Liberals’ failure to defend free speech for all spawned the unhinged campus culture of today.

Tom Slater

Tom Slater
Editor

Topics Free Speech Identity Politics UK

Free speech is usually about the hard cases. ‘If we don’t believe in freedom of expression for people we despise, we don’t believe in it at all’, is how Noam Chomsky once memorably put it. The free-speech advocate’s lot has always been defending the right to speak of the hateful, the weird and the genuinely bigoted. But as another campus-censorship row rages at Oxford, we seem to have arrived into a new illiberal era.

It is no exaggeration to say that tonight’s appearance at the Oxford Union by Kathleen Stock, the gender-critical feminist, author and academic, has turned into the debating society’s biggest scandal since it invited Holocaust denier David Irving and British National Party leader Nick Griffin to speak in 2007. The Stock story has gripped the media for weeks. Hundreds of students are planning to protest, after the LGBTQ+ society condemned the invitation. The Oxford Students’ Union has severed its financial ties with the Oxford Union, putting its finances at risk. Open-letter wars have raged between students and academics. Now the prime minister has intervened, on the side of Stock.

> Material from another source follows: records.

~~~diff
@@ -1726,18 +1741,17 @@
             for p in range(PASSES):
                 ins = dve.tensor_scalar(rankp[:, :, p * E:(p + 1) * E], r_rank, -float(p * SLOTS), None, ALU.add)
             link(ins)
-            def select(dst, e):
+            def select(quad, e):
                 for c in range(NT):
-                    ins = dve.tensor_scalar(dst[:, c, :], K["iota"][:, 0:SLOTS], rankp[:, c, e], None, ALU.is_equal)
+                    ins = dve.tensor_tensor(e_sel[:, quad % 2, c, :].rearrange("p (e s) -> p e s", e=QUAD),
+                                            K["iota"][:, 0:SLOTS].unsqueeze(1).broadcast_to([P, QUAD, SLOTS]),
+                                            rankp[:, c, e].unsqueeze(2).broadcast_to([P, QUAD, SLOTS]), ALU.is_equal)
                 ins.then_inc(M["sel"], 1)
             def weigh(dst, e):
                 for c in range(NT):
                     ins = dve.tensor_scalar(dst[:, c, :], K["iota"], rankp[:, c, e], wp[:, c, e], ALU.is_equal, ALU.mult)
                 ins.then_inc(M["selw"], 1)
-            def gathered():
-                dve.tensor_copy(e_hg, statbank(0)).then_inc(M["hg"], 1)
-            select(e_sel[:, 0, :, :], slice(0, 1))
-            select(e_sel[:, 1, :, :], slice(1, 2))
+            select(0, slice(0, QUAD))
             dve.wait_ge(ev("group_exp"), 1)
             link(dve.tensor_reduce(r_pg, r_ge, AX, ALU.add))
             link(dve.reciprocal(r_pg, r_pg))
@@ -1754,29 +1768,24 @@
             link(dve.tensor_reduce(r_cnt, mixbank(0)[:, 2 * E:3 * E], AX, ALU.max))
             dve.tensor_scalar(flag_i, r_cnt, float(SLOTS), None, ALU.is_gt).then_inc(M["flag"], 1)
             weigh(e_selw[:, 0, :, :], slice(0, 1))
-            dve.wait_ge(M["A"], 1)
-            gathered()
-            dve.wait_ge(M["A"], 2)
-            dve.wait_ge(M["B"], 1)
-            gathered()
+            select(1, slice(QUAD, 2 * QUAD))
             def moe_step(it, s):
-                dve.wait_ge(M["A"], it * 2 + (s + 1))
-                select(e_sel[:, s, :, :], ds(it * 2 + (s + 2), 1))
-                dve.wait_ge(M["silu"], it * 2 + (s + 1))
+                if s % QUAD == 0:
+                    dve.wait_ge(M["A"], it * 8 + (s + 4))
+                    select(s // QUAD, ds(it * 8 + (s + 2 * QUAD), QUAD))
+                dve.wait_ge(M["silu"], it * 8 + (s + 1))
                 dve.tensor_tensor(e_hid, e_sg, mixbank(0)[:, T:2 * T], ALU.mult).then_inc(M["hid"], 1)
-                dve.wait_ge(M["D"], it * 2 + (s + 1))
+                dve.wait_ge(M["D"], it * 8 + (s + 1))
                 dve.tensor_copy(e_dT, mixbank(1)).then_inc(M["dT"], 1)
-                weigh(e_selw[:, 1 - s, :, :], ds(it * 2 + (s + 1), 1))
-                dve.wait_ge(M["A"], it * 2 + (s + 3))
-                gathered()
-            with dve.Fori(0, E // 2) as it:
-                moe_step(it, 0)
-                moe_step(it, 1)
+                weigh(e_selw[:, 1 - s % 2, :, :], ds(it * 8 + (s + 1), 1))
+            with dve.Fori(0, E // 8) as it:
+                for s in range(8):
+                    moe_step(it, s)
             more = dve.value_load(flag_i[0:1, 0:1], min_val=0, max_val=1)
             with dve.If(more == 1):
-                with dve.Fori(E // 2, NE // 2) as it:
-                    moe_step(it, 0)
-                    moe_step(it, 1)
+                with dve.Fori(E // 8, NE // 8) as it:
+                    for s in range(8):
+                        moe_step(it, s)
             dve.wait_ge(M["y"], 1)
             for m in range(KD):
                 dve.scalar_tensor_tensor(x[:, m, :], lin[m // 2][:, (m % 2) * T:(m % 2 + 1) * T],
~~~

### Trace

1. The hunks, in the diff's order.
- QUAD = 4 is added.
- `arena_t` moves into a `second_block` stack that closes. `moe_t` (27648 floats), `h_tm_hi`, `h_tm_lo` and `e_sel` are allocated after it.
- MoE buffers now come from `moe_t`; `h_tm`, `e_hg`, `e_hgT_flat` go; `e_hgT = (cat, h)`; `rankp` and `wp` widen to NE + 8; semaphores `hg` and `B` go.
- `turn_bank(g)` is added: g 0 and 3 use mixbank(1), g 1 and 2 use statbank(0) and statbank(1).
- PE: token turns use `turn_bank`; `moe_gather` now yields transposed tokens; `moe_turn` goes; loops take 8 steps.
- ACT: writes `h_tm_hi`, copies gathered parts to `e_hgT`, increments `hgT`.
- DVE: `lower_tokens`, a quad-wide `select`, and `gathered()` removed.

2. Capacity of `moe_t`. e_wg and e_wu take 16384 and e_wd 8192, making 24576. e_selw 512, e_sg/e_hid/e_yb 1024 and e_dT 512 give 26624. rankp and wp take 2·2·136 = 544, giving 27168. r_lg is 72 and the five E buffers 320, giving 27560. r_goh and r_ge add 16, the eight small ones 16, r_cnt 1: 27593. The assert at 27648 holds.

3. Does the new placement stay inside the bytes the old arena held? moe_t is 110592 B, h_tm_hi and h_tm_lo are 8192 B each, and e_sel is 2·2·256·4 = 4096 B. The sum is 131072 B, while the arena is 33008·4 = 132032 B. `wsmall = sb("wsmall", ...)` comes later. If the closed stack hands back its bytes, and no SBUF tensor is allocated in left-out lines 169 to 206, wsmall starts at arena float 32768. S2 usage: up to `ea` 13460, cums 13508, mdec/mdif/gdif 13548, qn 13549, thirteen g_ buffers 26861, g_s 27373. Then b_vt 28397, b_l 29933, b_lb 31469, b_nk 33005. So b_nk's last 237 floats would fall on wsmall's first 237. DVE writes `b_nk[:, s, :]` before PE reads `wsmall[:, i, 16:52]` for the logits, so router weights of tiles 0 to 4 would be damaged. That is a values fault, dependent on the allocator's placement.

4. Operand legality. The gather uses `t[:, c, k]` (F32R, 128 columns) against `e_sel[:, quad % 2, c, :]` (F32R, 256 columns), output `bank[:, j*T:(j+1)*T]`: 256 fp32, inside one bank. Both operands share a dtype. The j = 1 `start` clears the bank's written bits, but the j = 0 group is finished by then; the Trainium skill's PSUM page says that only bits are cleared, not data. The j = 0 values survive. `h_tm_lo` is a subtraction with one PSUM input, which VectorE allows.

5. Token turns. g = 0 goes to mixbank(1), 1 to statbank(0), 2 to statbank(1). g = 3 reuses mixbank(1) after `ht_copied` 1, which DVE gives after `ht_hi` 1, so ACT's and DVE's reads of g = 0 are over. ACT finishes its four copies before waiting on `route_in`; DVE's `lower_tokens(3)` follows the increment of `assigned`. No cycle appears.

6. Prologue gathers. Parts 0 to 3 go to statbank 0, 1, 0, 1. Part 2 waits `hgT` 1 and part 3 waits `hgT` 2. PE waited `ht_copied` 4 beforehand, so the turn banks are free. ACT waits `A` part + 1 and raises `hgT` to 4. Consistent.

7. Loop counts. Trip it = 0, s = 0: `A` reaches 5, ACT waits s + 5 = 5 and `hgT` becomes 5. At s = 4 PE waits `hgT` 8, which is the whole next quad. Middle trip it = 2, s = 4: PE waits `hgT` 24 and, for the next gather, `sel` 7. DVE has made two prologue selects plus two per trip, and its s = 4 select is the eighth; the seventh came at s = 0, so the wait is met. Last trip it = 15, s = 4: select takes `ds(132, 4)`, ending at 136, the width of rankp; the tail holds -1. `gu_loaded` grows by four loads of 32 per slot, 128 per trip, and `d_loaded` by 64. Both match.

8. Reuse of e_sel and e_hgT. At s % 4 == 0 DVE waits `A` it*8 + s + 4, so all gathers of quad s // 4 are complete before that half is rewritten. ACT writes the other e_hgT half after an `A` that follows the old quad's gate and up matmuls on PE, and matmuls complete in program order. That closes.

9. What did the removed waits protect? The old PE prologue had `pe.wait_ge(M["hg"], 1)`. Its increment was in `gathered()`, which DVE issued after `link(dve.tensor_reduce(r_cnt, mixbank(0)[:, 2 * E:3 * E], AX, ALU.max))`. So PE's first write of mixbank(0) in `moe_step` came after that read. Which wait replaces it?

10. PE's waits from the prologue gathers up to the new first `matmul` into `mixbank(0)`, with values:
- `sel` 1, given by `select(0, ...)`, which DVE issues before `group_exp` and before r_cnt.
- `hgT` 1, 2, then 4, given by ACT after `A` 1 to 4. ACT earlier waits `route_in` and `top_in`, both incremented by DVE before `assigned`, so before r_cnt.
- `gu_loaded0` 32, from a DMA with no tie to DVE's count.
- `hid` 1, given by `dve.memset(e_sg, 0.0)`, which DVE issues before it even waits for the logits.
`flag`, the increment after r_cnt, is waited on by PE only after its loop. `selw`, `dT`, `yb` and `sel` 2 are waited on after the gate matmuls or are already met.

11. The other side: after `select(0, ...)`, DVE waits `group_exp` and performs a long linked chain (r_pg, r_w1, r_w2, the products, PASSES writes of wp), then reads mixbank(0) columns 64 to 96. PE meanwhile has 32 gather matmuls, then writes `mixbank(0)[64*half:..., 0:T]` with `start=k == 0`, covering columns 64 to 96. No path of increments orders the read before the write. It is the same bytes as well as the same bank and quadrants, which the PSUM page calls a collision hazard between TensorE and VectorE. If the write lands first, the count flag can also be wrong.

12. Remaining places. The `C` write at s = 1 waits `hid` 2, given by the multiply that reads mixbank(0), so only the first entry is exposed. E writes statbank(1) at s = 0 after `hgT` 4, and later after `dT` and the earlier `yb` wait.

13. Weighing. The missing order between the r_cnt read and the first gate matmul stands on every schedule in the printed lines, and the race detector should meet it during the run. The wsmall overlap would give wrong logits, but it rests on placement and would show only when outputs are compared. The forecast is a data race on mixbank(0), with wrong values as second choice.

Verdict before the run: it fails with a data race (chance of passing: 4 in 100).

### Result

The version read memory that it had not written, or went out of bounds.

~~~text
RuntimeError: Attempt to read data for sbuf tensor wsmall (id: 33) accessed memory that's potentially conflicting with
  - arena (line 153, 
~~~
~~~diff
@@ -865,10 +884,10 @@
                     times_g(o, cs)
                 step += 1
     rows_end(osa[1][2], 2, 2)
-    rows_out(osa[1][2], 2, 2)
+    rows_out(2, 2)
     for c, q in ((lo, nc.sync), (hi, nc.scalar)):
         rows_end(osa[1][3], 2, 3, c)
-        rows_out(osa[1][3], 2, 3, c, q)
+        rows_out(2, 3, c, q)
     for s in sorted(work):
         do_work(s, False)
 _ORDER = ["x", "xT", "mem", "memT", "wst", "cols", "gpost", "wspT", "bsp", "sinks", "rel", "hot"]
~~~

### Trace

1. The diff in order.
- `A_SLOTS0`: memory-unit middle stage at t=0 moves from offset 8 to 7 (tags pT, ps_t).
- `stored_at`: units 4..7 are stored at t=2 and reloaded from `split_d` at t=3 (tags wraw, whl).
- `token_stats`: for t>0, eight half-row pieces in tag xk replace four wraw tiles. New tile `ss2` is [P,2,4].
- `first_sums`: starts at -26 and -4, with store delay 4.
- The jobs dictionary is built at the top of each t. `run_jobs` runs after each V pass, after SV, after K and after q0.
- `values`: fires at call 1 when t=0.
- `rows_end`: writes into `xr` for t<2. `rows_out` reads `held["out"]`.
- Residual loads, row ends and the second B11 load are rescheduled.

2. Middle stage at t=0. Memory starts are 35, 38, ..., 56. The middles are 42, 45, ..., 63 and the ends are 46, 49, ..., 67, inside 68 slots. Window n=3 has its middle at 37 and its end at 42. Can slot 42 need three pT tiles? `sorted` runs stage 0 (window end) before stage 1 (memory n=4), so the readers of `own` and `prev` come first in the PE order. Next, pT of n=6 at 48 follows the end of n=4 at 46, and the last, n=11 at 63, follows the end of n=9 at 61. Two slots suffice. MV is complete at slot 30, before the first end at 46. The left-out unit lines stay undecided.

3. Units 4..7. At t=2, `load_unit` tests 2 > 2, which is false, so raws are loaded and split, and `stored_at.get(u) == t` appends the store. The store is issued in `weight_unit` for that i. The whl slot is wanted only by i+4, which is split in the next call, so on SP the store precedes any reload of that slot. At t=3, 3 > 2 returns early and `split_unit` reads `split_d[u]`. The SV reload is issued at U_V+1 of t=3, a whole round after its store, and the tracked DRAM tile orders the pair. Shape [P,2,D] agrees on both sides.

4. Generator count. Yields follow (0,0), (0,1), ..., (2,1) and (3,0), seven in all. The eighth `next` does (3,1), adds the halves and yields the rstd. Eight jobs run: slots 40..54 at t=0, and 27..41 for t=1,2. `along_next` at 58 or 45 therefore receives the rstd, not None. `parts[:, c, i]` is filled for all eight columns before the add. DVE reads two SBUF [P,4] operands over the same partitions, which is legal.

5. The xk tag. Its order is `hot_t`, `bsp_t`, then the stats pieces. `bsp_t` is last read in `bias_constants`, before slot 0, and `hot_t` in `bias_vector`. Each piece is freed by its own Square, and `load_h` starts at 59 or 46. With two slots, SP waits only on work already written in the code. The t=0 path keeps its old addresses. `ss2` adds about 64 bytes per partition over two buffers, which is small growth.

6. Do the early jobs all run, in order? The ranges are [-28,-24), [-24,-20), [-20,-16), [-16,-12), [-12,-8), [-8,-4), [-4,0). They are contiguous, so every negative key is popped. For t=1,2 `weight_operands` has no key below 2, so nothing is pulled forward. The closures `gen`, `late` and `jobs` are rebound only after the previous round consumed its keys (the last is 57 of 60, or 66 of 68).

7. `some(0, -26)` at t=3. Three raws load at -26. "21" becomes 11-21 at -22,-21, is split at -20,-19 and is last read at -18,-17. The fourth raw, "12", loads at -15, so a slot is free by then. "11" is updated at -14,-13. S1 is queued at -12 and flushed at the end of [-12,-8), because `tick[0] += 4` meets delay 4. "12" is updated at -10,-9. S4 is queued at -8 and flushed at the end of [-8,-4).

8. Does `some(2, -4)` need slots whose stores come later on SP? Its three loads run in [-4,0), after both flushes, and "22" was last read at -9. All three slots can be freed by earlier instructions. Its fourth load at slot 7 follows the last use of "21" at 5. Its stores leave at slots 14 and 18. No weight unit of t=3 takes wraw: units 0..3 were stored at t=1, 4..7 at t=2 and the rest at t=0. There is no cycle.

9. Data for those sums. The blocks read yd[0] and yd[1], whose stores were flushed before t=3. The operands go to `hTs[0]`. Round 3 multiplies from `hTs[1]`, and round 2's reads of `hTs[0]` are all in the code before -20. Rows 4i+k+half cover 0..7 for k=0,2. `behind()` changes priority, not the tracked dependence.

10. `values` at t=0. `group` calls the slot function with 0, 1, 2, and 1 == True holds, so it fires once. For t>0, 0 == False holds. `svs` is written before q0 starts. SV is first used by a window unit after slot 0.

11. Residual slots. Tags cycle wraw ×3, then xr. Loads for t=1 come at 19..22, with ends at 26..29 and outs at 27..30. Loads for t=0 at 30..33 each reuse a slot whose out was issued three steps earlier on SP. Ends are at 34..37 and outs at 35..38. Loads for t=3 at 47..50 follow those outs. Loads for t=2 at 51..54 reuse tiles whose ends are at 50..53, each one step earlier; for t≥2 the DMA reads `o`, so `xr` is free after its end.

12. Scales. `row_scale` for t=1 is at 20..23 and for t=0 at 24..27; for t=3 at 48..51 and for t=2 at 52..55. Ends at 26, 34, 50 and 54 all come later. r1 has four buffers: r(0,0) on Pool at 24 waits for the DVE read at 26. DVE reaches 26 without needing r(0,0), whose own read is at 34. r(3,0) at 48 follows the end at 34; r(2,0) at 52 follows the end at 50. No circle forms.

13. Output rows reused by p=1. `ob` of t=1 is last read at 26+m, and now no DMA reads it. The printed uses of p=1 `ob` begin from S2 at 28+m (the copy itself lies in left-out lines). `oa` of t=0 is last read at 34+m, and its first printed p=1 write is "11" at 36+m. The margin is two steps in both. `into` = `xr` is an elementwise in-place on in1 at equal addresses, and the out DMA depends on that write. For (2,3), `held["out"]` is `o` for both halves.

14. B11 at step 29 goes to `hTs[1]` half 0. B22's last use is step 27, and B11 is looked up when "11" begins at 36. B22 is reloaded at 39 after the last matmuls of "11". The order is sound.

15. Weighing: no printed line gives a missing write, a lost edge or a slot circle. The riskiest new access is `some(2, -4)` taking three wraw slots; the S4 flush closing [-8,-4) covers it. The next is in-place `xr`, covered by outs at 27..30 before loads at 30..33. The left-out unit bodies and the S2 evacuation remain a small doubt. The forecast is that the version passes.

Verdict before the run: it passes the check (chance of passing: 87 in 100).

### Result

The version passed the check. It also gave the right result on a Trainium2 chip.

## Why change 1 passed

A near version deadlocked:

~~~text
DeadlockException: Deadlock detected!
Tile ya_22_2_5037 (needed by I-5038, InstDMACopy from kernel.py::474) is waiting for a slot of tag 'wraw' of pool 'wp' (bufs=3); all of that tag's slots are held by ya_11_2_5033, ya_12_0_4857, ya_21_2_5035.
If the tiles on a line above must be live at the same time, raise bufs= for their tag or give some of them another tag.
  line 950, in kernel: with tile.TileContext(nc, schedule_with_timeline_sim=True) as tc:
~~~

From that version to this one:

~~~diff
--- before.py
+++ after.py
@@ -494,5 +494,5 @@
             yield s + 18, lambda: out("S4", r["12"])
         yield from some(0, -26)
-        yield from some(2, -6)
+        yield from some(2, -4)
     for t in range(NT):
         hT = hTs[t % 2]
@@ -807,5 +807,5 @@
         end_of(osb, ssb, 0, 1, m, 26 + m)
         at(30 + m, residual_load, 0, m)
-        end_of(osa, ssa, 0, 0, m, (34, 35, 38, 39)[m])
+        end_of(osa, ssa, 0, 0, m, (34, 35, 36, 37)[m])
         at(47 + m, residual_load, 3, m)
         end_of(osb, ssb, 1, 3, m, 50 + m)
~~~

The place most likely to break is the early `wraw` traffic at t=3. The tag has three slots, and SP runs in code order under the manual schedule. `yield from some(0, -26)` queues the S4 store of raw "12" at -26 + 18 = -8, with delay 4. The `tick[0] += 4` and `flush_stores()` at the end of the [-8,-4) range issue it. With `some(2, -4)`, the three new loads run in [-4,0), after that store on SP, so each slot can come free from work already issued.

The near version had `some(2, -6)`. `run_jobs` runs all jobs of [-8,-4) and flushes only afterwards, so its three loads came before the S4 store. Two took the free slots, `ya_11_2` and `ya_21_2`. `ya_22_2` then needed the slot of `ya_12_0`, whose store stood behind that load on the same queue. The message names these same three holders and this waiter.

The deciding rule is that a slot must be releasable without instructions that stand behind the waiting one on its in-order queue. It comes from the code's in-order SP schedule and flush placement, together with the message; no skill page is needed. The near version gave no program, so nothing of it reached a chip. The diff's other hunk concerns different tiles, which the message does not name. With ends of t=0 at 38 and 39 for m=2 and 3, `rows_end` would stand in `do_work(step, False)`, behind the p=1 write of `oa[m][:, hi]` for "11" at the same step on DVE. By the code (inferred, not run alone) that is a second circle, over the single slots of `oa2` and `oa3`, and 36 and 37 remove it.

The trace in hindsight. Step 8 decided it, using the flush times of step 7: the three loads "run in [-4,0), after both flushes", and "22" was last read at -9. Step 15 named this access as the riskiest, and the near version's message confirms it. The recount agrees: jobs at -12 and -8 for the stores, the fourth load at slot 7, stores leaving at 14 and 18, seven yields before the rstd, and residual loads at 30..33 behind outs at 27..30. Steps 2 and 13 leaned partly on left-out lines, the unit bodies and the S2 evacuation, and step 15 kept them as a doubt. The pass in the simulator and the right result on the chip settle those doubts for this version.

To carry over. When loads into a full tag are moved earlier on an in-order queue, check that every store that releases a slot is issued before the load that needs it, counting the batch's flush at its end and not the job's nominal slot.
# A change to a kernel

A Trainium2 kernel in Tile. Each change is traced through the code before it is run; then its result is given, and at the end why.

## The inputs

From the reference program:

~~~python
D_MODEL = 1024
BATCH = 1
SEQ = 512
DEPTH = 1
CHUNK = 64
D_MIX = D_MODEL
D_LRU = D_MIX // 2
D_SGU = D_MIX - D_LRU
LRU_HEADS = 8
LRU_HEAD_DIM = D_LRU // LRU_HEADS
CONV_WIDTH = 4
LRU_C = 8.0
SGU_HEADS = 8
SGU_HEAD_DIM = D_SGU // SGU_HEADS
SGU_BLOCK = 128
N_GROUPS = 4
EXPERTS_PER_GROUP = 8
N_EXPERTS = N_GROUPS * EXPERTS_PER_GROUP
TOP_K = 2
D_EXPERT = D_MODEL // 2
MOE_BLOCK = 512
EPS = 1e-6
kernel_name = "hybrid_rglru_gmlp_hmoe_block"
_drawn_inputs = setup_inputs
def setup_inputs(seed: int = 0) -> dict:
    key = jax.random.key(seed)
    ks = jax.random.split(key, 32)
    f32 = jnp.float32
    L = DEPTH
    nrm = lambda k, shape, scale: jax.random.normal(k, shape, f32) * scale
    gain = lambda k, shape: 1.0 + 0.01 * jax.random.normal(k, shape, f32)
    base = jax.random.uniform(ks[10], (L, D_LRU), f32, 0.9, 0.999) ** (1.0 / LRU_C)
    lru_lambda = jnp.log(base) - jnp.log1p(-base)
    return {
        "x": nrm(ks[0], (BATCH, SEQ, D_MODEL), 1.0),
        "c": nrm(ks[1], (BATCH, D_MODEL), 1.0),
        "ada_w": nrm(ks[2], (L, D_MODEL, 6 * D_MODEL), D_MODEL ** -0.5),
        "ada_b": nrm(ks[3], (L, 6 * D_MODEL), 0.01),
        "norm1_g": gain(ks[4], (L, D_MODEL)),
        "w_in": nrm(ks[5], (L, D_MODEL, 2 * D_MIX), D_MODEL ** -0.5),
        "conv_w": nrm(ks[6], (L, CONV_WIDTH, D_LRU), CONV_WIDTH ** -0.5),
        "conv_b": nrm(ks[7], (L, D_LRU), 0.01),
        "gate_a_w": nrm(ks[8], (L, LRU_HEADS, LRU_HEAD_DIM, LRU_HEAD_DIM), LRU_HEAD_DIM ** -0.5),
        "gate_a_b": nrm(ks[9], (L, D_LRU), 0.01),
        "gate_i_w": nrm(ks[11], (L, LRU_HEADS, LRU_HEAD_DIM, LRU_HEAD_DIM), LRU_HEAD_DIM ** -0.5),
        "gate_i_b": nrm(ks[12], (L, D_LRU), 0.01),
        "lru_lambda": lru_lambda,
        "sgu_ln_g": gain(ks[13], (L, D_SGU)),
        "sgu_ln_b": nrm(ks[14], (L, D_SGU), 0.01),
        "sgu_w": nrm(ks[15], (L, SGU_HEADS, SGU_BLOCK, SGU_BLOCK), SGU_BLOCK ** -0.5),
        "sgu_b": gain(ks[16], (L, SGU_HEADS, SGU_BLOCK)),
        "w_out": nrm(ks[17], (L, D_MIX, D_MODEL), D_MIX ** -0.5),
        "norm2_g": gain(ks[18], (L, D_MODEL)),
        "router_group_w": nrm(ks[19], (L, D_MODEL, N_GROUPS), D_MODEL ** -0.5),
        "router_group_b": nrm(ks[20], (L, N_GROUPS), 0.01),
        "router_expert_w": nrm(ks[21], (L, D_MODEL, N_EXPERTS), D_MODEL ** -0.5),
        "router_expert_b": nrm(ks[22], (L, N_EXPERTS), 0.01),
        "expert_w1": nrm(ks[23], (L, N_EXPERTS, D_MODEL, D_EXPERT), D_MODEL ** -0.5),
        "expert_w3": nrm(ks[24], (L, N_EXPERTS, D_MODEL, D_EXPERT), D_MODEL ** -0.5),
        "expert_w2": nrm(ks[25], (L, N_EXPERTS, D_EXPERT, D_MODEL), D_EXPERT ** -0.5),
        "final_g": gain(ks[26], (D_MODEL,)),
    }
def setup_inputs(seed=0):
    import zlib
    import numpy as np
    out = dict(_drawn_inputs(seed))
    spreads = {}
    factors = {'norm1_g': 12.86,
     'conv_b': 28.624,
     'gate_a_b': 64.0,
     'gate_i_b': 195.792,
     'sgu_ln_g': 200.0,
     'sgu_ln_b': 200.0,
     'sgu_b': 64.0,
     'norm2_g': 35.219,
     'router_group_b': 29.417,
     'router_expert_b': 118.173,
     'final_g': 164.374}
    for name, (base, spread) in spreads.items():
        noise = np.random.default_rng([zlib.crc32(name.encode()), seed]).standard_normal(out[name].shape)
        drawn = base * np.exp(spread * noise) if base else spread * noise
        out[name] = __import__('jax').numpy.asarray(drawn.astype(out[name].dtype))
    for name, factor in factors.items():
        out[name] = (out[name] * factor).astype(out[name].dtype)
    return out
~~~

All this, over a woman whose great thoughtcrime is to believe in the reality of biological sex – a view shared not only by the majority of the British public, but that is also backed up by observable scientific fact. All this, over a woman who – despite her critics’ defamatory claims to the contrary – has never expressed any hate towards transgender people, or any group as far as I can tell. (Her supposedly heretical book, Material Girls, makes plain, from the outset, that trans people must be afforded dignity, respect and legal protection.) All this, in short, over someone with completely mainstream views on sex and gender.

The witch-hunting of Stock and other gender-critical feminists – harassed and hounded out of their academic jobs for challenging trans ideology and defending women’s sex-based rights – has had centre-left observers scratching their heads for years. Since radical feminist Julie Bindel was officially No Platformed by the National Union of Students’ LGBT conference in 2011 – it passed a motion entitled ‘This conference believes Julie Bindle [sic] is vile’ – commentators have been shocked to find that censorious tactics once reserved for fascists were being used against feminists. ‘What happened to No Platform?’, asked one New Statesman writer in an influential piece back in 2014, arguing that the policy had been hijacked and was now ‘being used to silence debate’. (Silencing debate, of course, was always the point of it.)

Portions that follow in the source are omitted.